[Excerpts from a dataset]
======
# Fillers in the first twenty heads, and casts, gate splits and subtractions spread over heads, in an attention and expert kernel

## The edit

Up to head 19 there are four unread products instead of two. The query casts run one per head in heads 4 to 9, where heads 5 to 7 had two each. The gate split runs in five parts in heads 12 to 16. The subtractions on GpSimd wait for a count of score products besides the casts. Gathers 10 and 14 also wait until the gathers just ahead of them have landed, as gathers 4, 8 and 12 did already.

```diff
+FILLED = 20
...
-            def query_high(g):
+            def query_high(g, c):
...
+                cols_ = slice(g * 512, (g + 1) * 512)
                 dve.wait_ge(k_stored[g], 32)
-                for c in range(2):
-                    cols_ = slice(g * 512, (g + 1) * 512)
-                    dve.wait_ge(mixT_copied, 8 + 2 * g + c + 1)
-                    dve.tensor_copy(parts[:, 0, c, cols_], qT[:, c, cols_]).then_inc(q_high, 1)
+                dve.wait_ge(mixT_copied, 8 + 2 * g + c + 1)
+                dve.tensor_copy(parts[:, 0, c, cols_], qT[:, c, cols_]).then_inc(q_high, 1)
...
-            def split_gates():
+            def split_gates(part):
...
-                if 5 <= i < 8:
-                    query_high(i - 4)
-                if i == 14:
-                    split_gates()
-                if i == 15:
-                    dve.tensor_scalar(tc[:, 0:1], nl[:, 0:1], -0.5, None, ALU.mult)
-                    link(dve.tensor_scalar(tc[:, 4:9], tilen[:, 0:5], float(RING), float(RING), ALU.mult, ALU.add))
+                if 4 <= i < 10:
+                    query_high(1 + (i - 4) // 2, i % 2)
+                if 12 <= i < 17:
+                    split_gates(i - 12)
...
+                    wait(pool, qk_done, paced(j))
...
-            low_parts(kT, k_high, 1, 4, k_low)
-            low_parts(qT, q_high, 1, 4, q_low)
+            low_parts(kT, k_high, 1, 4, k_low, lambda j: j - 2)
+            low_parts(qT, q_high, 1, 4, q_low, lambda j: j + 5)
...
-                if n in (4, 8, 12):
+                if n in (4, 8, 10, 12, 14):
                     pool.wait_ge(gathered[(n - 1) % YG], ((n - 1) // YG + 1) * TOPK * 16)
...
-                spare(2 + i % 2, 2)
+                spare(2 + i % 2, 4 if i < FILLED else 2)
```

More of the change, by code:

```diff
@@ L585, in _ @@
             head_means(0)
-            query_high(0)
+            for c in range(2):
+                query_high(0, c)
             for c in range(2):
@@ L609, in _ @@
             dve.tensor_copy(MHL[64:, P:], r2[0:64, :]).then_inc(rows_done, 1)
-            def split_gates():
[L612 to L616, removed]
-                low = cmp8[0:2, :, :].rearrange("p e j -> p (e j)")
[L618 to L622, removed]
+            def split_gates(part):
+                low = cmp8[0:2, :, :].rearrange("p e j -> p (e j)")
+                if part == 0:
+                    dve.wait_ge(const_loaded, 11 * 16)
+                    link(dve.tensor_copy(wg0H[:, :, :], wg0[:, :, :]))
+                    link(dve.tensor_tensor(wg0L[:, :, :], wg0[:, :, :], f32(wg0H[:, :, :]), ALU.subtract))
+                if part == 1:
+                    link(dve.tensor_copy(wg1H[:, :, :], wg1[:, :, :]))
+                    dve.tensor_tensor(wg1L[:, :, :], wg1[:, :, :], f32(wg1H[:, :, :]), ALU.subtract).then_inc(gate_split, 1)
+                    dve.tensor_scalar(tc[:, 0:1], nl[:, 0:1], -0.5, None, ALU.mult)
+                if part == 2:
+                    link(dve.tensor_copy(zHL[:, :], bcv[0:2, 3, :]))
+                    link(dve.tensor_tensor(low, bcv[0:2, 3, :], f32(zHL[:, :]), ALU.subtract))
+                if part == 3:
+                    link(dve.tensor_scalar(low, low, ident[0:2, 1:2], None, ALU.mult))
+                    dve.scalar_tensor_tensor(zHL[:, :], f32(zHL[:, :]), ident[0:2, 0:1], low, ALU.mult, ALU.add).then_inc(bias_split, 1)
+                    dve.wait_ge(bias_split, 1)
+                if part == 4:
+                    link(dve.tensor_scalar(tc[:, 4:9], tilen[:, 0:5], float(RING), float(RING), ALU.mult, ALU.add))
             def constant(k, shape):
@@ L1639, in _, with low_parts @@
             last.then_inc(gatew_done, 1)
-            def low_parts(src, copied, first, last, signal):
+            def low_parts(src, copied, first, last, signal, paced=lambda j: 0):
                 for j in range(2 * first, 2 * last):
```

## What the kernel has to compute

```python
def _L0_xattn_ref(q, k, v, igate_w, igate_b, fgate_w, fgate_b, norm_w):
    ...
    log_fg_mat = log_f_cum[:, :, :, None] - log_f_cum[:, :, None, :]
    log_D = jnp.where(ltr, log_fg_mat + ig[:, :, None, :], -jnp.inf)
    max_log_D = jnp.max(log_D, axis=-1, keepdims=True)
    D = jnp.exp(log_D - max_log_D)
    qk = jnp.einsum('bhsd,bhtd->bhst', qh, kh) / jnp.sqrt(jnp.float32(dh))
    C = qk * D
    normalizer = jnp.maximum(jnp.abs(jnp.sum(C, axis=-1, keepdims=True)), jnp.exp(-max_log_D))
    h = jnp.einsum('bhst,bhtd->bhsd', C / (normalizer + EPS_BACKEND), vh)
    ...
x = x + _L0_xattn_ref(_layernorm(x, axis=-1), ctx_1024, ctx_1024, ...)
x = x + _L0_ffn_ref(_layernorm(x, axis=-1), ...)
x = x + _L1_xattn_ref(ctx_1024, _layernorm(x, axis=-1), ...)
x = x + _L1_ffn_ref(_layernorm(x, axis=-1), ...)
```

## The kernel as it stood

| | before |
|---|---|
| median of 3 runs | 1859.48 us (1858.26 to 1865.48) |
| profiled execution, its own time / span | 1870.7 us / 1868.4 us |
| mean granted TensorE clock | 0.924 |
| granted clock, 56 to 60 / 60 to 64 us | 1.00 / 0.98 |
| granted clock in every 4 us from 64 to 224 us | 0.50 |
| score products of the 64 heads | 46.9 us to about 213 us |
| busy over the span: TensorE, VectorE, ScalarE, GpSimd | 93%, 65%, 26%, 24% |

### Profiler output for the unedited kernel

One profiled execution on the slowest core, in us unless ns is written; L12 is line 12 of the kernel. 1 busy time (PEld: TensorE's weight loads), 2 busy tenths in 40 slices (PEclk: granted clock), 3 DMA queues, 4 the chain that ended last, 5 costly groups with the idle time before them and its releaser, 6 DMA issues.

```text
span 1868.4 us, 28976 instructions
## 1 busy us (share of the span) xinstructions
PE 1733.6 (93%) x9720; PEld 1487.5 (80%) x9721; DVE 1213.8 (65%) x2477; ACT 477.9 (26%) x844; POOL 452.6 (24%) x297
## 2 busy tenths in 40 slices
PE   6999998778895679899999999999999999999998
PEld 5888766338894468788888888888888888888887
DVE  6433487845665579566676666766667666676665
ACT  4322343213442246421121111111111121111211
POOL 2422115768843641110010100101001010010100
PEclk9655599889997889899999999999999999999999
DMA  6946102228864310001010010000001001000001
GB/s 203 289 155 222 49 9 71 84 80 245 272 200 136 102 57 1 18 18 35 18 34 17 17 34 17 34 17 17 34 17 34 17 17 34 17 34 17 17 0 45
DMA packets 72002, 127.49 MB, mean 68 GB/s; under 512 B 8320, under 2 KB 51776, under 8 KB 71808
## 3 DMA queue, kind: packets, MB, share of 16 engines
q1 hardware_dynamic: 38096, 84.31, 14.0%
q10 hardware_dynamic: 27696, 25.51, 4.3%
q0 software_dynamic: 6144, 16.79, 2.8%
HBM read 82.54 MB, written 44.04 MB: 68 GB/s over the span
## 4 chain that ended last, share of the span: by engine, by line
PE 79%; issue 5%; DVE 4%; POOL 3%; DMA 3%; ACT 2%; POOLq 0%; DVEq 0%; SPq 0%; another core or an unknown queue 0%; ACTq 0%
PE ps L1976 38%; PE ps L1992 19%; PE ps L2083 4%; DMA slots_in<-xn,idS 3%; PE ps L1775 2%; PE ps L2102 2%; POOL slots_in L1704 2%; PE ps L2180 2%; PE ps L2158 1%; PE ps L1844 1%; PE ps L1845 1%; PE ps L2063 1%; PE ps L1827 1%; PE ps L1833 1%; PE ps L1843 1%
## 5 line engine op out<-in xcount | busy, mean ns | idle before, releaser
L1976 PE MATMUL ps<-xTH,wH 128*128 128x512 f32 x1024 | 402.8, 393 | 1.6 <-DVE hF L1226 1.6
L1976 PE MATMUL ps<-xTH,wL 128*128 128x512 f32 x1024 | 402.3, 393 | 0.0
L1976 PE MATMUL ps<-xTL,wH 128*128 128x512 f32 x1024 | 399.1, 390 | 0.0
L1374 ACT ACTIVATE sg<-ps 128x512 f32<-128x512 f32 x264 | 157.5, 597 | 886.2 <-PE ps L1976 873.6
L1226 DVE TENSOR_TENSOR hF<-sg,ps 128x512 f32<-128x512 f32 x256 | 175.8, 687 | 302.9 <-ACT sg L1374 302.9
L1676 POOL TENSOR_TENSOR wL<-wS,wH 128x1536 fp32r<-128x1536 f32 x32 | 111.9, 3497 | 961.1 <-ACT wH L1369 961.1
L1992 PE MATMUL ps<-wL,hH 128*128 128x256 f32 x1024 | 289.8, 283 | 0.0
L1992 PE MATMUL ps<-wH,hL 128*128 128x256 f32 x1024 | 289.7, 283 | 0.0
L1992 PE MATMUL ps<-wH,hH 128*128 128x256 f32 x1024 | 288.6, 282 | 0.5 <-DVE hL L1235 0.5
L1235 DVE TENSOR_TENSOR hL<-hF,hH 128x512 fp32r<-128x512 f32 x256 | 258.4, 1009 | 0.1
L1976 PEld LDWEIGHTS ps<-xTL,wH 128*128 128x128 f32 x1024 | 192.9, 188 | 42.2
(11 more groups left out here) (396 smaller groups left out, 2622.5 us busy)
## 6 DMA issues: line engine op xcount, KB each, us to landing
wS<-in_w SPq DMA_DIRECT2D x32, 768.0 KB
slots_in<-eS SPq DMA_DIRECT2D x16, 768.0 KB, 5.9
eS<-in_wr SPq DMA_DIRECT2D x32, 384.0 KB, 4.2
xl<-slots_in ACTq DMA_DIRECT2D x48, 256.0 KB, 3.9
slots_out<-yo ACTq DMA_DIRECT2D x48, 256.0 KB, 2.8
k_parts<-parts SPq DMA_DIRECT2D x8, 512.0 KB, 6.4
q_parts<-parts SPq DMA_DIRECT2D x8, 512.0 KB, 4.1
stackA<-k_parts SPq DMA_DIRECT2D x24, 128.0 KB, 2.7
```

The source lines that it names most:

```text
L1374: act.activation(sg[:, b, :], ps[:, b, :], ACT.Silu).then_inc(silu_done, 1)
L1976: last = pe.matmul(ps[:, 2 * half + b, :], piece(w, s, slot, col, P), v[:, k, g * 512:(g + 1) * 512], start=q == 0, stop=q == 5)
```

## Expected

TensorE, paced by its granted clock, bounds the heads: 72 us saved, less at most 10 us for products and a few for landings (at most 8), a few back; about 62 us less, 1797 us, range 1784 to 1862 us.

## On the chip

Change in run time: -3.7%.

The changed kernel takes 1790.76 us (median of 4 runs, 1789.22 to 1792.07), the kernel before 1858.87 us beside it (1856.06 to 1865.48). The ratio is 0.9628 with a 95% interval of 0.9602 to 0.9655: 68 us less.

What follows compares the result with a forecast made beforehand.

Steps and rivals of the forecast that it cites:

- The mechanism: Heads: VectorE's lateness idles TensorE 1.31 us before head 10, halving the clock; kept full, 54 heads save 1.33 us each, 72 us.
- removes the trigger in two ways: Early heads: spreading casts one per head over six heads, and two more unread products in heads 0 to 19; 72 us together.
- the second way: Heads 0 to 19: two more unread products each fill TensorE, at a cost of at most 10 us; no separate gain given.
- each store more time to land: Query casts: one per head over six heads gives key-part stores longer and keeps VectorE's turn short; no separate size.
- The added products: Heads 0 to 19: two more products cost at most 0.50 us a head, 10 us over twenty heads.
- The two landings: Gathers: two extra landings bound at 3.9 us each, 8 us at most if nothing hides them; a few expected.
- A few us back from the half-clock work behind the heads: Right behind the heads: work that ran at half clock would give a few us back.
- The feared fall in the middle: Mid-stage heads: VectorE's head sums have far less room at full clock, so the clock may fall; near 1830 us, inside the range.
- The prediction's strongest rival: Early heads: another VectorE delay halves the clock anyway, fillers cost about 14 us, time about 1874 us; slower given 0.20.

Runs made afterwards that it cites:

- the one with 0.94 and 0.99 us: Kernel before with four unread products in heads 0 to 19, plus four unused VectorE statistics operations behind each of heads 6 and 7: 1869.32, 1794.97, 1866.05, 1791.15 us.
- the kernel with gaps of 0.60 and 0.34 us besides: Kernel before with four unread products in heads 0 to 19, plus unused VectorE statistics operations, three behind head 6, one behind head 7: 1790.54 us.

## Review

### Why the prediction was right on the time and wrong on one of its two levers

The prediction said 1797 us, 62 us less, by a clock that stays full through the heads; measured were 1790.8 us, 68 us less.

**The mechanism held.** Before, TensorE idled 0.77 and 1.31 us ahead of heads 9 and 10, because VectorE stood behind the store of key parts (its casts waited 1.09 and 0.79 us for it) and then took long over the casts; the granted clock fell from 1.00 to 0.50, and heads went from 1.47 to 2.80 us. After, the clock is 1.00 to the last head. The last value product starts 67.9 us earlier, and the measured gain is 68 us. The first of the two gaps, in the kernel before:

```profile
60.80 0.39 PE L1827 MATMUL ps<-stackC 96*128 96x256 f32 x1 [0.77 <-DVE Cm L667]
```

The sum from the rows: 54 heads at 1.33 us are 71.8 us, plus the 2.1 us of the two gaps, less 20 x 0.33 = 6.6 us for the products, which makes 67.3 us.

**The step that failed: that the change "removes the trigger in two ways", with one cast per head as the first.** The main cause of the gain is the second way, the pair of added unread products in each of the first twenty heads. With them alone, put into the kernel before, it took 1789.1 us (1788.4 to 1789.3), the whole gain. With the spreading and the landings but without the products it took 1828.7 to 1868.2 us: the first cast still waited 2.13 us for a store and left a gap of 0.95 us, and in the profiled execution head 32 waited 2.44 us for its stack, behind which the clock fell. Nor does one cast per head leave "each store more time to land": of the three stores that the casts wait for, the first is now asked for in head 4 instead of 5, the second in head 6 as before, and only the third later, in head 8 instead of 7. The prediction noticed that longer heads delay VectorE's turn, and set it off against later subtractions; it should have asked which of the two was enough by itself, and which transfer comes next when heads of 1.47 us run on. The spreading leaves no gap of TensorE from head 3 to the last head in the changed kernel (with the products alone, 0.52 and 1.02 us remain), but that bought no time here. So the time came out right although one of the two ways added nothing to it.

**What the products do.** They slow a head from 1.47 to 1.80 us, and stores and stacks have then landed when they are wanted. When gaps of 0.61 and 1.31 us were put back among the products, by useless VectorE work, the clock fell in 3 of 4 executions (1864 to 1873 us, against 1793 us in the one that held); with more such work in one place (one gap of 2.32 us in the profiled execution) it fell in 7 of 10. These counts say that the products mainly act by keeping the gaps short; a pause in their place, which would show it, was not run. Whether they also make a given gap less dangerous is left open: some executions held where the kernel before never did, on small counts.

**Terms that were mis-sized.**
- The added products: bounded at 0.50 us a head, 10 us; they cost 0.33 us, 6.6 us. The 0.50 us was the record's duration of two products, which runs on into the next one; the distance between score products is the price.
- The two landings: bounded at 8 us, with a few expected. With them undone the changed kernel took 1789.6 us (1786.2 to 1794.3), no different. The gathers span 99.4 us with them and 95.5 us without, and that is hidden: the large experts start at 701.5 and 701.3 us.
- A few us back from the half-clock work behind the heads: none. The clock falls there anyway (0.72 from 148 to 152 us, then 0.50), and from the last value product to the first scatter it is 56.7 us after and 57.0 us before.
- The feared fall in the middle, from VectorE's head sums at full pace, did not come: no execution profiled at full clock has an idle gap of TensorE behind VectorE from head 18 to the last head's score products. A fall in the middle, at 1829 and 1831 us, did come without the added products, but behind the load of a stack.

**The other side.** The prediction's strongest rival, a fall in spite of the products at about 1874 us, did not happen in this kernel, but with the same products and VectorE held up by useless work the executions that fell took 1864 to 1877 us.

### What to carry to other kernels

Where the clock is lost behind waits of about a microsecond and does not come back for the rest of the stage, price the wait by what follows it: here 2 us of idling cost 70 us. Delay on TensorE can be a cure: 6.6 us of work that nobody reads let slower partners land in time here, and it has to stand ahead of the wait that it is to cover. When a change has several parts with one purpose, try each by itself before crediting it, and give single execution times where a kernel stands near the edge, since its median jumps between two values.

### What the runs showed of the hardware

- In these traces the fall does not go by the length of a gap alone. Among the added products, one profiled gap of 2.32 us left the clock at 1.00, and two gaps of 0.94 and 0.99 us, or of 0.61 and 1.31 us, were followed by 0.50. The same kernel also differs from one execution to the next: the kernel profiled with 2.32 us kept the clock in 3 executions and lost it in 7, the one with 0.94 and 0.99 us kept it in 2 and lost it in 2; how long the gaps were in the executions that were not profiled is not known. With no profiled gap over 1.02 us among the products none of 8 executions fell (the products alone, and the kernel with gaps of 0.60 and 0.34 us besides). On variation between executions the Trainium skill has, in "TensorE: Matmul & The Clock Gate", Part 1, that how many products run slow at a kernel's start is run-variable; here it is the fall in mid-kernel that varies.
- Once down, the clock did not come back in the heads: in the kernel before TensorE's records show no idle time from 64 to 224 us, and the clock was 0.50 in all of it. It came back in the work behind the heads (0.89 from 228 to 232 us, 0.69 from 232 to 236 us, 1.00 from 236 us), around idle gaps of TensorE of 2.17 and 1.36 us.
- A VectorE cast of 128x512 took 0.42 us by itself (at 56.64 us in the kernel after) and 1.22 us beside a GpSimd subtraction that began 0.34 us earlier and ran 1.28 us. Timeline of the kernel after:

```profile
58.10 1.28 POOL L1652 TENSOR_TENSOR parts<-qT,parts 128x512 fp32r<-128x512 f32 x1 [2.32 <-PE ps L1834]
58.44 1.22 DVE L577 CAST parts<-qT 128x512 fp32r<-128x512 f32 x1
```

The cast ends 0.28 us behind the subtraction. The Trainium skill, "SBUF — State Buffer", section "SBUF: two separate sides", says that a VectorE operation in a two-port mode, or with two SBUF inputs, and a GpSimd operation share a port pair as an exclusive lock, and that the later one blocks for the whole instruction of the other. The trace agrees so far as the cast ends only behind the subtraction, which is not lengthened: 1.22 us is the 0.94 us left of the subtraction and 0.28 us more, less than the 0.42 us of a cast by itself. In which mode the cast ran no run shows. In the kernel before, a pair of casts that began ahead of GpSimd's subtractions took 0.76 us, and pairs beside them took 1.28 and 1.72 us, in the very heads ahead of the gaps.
======
Copy every line from the records above that contains the word "packets".

_Written response_
DMA packets 72002, 127.49 MB, mean 68 GB/s; under 512 B 8320, under 2 KB 51776, under 8 KB 71808
## 3 DMA queue, kind: packets, MB, share of 16 engines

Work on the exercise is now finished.